I was surprised, and disappointed, that the 2016 presidential debates never addressed the explosive growth of job technology. Nothing. National borders, the economy, the environment, ethical behavior, etc. Same deck of cards. All important; none as imminently disruptive as the proliferation of job technology. It would have comforted millions to hear candidates say, “Here’s what I will do to protect your job from technology.” But it wasn’t mentioned. Technology was summarily avoided like a port-o-pot with a moist seat; you just don’t go there.
I believe the candidates and networks/discussants worked out a deal to keep the topic out of bounds. Why?
Because job technology is rapidly becoming more ubiquitous, unpredictable and disruptive than we thought in the labor market — and people’s lives. Restated in candidate speak, “It’s about the technology, Stupids.”
It absolutely amazes me to understand how one can run a campaign on job growth without addressing job technology? News break: Undocumented immigrants, offshoring production and bad international trade agreements aren’t taking jobs. Technology is.
Culture may eat strategy for breakfast. Technology eats whatever it wants.
And one of its favorite appetizers is your job.Tech is a BIG deal. Bigger than jobs. But today everything’s connected, and jobs are a highly sensitive, personal and imminently affected, topic. A place to start.
As icecaps melt and wildfires roar, we can still deny human-influenced global warming. And you may still hear from a few pundits likening current technology-driven change to historical shifts in the world of work. “We’ve been here before. It’s just like the iron age, or industrialization.”
No. It isn’t.
If you think your job is out of reach, you’re out of touch.
This is like nothing we’ve seen before. For the first time, change is happening faster than our ability to change. We’re not driving change, change is driving us. If you think your job is out of reach, you’re out of touch.
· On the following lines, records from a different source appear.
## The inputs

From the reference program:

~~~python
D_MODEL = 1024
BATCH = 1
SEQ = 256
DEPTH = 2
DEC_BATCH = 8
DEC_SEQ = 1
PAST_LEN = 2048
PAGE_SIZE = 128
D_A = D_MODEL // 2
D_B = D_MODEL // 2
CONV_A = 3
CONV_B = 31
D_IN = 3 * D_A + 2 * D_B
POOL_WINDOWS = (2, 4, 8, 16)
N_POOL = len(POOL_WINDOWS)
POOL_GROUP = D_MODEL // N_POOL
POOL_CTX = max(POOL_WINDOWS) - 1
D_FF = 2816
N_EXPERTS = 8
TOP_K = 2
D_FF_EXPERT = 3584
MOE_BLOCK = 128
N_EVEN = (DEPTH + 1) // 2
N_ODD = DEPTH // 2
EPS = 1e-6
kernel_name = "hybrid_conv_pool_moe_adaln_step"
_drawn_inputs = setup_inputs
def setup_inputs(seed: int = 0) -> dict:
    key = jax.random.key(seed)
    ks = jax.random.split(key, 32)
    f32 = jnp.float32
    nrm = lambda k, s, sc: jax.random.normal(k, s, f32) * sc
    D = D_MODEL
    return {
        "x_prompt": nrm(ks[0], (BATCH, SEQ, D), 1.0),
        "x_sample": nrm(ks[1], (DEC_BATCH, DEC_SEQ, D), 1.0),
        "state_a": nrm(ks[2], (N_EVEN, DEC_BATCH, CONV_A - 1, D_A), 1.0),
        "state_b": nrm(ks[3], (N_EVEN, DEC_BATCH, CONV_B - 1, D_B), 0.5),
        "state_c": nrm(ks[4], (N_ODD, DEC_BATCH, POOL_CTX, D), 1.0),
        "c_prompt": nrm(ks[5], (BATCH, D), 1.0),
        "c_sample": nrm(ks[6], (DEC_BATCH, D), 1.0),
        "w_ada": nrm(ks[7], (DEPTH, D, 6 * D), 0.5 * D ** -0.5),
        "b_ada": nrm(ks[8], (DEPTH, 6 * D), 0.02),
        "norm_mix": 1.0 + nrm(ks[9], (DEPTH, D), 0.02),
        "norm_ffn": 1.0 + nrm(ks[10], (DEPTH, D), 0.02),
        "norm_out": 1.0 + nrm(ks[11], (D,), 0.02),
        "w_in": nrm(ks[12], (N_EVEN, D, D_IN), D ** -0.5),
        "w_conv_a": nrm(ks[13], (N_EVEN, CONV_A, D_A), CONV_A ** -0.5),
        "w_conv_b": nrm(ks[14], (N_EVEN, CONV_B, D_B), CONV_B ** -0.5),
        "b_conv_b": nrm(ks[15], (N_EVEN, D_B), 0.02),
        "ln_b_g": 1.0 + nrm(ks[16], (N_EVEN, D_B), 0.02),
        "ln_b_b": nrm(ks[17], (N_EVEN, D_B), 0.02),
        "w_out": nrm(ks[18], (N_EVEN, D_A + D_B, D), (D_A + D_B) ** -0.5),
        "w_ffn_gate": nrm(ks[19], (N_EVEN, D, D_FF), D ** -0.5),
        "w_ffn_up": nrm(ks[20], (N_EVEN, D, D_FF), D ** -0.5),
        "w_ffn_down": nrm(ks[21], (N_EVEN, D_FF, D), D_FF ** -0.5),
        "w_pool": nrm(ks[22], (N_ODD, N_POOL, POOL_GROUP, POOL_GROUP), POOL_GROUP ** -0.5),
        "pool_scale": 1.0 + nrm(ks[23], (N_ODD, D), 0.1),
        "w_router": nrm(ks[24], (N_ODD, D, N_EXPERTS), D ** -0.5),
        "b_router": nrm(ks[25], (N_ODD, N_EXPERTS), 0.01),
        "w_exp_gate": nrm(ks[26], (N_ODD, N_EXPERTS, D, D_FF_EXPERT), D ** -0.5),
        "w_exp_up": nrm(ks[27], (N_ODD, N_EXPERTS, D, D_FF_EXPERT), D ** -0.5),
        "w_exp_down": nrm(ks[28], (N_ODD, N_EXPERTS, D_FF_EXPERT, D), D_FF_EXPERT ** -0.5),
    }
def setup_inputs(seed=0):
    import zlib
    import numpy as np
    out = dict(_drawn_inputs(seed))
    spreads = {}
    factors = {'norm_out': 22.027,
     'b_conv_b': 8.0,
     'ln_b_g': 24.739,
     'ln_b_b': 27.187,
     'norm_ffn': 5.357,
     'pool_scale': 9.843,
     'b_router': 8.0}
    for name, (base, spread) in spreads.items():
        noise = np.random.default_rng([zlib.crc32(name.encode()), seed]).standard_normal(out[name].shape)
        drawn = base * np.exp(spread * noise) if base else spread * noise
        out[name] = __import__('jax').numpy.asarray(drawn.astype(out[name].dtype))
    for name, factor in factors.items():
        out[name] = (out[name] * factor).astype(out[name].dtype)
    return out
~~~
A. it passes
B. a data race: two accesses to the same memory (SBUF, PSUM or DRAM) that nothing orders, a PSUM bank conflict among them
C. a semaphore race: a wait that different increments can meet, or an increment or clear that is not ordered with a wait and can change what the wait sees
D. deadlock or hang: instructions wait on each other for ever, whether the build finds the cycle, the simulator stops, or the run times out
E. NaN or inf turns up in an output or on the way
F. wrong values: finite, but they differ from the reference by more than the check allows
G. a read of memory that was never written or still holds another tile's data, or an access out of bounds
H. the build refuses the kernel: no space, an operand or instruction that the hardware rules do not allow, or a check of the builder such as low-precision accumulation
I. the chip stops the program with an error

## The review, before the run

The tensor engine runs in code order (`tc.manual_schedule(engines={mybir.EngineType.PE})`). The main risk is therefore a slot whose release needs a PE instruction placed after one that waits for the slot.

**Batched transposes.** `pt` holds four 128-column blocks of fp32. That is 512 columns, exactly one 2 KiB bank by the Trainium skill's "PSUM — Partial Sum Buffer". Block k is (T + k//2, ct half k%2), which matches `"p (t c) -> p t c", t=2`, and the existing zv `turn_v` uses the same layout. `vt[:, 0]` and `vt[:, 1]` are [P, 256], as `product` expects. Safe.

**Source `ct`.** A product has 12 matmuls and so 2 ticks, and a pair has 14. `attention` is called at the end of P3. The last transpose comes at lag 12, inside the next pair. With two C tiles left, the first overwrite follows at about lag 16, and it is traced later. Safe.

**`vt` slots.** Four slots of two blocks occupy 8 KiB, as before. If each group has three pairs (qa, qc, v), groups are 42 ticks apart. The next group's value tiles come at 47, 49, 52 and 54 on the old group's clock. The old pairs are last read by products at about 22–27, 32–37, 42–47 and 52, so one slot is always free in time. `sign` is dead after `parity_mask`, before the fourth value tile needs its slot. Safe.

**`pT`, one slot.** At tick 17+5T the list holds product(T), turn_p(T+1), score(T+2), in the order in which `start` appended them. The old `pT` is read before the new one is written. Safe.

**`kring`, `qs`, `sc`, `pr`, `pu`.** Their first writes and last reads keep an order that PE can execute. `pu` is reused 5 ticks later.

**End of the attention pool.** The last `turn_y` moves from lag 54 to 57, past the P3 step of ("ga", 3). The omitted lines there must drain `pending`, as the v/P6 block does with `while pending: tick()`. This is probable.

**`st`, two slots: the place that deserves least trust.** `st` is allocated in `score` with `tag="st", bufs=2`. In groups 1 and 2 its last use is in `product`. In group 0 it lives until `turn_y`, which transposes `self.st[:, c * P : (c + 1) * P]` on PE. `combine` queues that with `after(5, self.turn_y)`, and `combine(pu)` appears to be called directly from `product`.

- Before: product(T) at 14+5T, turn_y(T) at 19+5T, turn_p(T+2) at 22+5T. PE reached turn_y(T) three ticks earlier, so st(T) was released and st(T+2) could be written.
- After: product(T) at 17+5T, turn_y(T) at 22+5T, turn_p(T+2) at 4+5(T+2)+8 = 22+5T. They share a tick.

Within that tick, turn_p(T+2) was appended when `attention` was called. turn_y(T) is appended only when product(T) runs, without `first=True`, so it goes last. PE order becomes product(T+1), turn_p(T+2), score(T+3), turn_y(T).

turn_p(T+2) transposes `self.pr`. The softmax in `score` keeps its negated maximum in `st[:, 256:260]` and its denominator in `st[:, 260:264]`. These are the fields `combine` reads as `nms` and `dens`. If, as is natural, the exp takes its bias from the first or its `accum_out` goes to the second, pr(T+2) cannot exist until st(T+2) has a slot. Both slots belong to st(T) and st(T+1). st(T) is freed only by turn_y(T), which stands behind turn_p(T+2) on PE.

You won’t even hear it coming.
What does this mean for me?
Ever since the first humans sharpened sticks to jab them into a wooly mammoth, our work has been a huge part of our identity. “Damn, that Neanderthal can really drill that spear!” Not long ago, people took their name based on their work. Take mine, for example. “Steilberg,” translates into “steep mountain” in German. Obviously, I come from a family that used to climb steep mountains. That’s probably why there are so few of us left.
So, what happens when one unwillingly loses their job?
They grieve.
“How will I take care of my family?” “What will others think about me?” “What will I do?”
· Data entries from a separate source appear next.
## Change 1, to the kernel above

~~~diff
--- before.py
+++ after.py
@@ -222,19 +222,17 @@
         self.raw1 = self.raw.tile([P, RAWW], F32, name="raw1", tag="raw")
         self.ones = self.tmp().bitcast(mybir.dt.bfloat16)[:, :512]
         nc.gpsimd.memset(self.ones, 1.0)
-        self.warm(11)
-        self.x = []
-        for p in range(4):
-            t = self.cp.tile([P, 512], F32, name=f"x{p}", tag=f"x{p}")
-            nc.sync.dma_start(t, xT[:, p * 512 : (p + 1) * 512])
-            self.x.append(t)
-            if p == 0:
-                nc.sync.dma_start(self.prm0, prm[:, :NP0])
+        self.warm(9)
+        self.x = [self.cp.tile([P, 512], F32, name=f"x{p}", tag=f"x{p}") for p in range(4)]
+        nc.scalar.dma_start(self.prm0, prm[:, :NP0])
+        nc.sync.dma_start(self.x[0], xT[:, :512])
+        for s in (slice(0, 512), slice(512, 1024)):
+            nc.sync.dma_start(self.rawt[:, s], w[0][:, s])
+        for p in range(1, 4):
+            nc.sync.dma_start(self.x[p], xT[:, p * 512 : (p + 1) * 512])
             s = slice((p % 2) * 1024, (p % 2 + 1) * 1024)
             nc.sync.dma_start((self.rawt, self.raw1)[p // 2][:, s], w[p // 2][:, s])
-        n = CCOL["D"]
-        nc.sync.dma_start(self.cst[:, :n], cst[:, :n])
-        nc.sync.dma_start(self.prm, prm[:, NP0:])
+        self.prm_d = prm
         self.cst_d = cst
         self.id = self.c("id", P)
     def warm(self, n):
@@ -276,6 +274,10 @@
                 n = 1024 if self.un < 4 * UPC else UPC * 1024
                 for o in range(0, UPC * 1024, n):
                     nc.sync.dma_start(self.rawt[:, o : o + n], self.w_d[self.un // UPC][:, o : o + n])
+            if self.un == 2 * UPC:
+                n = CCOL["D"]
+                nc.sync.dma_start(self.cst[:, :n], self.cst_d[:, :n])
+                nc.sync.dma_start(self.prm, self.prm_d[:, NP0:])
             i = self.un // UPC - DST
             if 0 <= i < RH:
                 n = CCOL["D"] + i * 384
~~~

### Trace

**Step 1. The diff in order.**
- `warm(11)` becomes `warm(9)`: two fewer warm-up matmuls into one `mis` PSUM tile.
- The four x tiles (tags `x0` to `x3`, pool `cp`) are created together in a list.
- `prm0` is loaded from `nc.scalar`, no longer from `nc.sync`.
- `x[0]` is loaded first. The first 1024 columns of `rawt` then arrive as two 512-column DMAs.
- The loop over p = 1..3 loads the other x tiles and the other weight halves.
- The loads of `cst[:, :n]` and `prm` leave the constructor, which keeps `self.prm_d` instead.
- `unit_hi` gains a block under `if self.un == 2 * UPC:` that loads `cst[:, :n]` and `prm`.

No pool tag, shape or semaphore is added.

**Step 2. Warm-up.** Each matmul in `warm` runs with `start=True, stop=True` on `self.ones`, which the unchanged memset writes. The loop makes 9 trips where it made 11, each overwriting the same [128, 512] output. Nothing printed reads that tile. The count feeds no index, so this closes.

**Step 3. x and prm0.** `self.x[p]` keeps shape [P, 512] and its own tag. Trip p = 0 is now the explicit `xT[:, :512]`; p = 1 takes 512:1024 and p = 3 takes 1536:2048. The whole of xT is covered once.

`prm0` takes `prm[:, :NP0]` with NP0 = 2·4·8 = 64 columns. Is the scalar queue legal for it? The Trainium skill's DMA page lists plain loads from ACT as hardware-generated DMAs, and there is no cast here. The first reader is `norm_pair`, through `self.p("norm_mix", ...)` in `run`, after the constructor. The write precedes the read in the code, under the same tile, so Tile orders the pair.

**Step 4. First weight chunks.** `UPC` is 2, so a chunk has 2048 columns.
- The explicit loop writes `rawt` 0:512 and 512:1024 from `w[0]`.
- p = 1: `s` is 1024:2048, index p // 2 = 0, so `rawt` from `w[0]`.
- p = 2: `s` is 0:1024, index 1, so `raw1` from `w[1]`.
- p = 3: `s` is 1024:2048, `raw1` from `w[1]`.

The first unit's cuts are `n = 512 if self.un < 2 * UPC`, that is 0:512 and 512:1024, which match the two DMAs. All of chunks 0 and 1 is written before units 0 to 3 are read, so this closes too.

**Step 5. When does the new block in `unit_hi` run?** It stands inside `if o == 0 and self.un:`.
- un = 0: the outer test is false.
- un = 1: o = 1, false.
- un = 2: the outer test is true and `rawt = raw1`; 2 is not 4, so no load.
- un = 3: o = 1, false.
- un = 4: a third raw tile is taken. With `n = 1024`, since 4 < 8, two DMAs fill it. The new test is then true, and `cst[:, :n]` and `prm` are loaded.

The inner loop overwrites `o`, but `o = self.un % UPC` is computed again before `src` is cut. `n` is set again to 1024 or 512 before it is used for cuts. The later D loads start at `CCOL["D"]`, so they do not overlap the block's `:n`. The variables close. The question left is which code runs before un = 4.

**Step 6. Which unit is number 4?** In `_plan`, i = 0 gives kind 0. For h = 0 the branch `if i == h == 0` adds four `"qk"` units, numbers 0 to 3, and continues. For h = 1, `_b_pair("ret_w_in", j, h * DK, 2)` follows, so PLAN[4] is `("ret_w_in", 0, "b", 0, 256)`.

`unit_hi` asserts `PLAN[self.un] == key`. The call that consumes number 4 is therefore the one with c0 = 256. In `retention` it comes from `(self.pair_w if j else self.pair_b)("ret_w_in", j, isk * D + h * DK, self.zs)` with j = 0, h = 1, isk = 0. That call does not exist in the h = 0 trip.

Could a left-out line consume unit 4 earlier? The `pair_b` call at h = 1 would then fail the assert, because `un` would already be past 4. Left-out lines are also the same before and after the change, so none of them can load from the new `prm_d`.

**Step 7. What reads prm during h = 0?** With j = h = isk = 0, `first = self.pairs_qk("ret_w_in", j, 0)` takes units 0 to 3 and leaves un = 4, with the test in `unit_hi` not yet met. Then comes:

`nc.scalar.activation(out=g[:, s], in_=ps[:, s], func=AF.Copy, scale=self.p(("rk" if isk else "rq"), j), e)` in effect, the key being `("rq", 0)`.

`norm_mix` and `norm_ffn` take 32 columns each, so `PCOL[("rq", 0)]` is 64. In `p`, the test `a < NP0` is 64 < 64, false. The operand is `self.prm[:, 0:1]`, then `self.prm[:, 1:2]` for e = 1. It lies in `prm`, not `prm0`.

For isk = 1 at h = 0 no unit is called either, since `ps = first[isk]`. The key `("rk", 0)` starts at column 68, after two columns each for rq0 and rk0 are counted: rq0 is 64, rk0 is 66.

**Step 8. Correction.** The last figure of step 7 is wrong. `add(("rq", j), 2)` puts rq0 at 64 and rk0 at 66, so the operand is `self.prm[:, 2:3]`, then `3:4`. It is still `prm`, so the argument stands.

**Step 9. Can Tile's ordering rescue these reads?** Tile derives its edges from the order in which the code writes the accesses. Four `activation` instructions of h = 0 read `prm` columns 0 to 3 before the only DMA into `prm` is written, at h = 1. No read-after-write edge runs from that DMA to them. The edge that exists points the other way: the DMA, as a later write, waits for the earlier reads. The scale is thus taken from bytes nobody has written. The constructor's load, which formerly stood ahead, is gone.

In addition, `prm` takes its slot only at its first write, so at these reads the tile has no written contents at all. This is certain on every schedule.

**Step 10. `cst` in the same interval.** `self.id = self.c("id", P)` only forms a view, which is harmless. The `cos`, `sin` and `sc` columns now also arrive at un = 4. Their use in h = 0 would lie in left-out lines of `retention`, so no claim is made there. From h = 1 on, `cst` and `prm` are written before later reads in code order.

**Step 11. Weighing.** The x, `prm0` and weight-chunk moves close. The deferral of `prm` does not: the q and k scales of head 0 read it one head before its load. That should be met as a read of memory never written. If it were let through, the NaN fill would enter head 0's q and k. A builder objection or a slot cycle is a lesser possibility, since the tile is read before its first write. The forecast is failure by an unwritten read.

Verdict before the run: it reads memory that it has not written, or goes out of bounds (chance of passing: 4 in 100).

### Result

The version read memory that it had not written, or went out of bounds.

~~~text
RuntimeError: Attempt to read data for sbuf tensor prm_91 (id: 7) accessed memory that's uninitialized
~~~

Job loss can literally create a state of depression.
If you’ve been in the workforce for at least seven years, you know exactly what I’m talking about. Job loss can literally cause a state of depression. In fact, it almost always does. What’s worse about technology-driven job loss is that technology not only takes your job, it takes all jobs. That really sucks.
But, hold on. Grief is a state, not a characteristic. You weren’t born to grieve. You can survive this – and come out even better off.
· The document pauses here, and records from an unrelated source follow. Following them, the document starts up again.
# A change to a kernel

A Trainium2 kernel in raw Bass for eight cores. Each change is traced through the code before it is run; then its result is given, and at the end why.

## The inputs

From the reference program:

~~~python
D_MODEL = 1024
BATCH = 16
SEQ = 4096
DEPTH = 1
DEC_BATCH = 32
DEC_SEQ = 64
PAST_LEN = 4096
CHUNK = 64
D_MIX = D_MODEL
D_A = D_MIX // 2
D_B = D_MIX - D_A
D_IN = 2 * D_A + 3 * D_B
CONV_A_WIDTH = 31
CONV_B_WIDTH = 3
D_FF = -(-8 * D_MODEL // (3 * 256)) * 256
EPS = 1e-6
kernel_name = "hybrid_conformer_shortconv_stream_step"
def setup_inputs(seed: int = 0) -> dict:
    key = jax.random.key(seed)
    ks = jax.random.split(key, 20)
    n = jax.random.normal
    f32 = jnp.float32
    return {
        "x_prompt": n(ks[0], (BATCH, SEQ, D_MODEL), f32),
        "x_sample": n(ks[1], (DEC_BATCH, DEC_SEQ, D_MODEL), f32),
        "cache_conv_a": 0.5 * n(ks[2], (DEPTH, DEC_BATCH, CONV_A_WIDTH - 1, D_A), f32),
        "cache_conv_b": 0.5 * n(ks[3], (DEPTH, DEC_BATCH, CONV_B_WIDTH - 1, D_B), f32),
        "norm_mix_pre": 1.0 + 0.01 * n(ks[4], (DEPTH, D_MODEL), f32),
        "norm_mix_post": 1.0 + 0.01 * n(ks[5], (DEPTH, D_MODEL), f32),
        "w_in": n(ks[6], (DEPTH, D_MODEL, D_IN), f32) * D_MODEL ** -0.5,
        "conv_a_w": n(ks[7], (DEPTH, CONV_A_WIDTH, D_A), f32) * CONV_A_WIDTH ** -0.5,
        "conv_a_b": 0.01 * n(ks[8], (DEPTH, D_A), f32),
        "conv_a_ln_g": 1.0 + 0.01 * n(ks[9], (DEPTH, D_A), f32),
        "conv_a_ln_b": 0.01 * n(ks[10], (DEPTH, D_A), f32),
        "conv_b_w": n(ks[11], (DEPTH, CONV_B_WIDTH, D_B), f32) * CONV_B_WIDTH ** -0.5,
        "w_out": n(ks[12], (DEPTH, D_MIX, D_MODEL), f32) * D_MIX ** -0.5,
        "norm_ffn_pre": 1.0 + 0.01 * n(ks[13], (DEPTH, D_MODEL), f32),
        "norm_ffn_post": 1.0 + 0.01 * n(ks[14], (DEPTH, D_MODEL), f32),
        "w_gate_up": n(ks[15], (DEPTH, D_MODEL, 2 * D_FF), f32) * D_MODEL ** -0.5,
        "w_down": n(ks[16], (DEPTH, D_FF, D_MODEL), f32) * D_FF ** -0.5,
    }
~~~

Grief has been a topic of study among psychologists for some time. One of the earlier models of grief was developed by Elisabeth Kubler-Ross. Although her research began by studying the loss of a loved one, her model generalizes to other grief-related scenes. Here I annotate her 5-stage model with hypothetical reactions following machine-driven job loss:
- Denial – “I can’t believe that machine took my job. It’s bound to break down.”
- Anger – “That damn piece of tin! Let’s see what happens when I throw my lunch pail in its hopper.”
- Bargaining – “Why don’t you fire Rusty instead? I can do his job better.”
- Depression – “I can’t do anything right.”
- Acceptance – “Bygones. Now I have time to do what I’ve always wanted to do.”
Like other stage-based models, Kubler-Ross’s model has drawn scientific criticism. For instance, not everyone experiences every stage, nor proceeds through the stages in standard sequence. Kubler-Ross has admitted that the neither the boundaries nor the sequence of stages are fixed.
But not all theoretical value is empirically derived or supported. (I could get, … de-somethinged, for this) Let’s take a look at a couple paths grief may take.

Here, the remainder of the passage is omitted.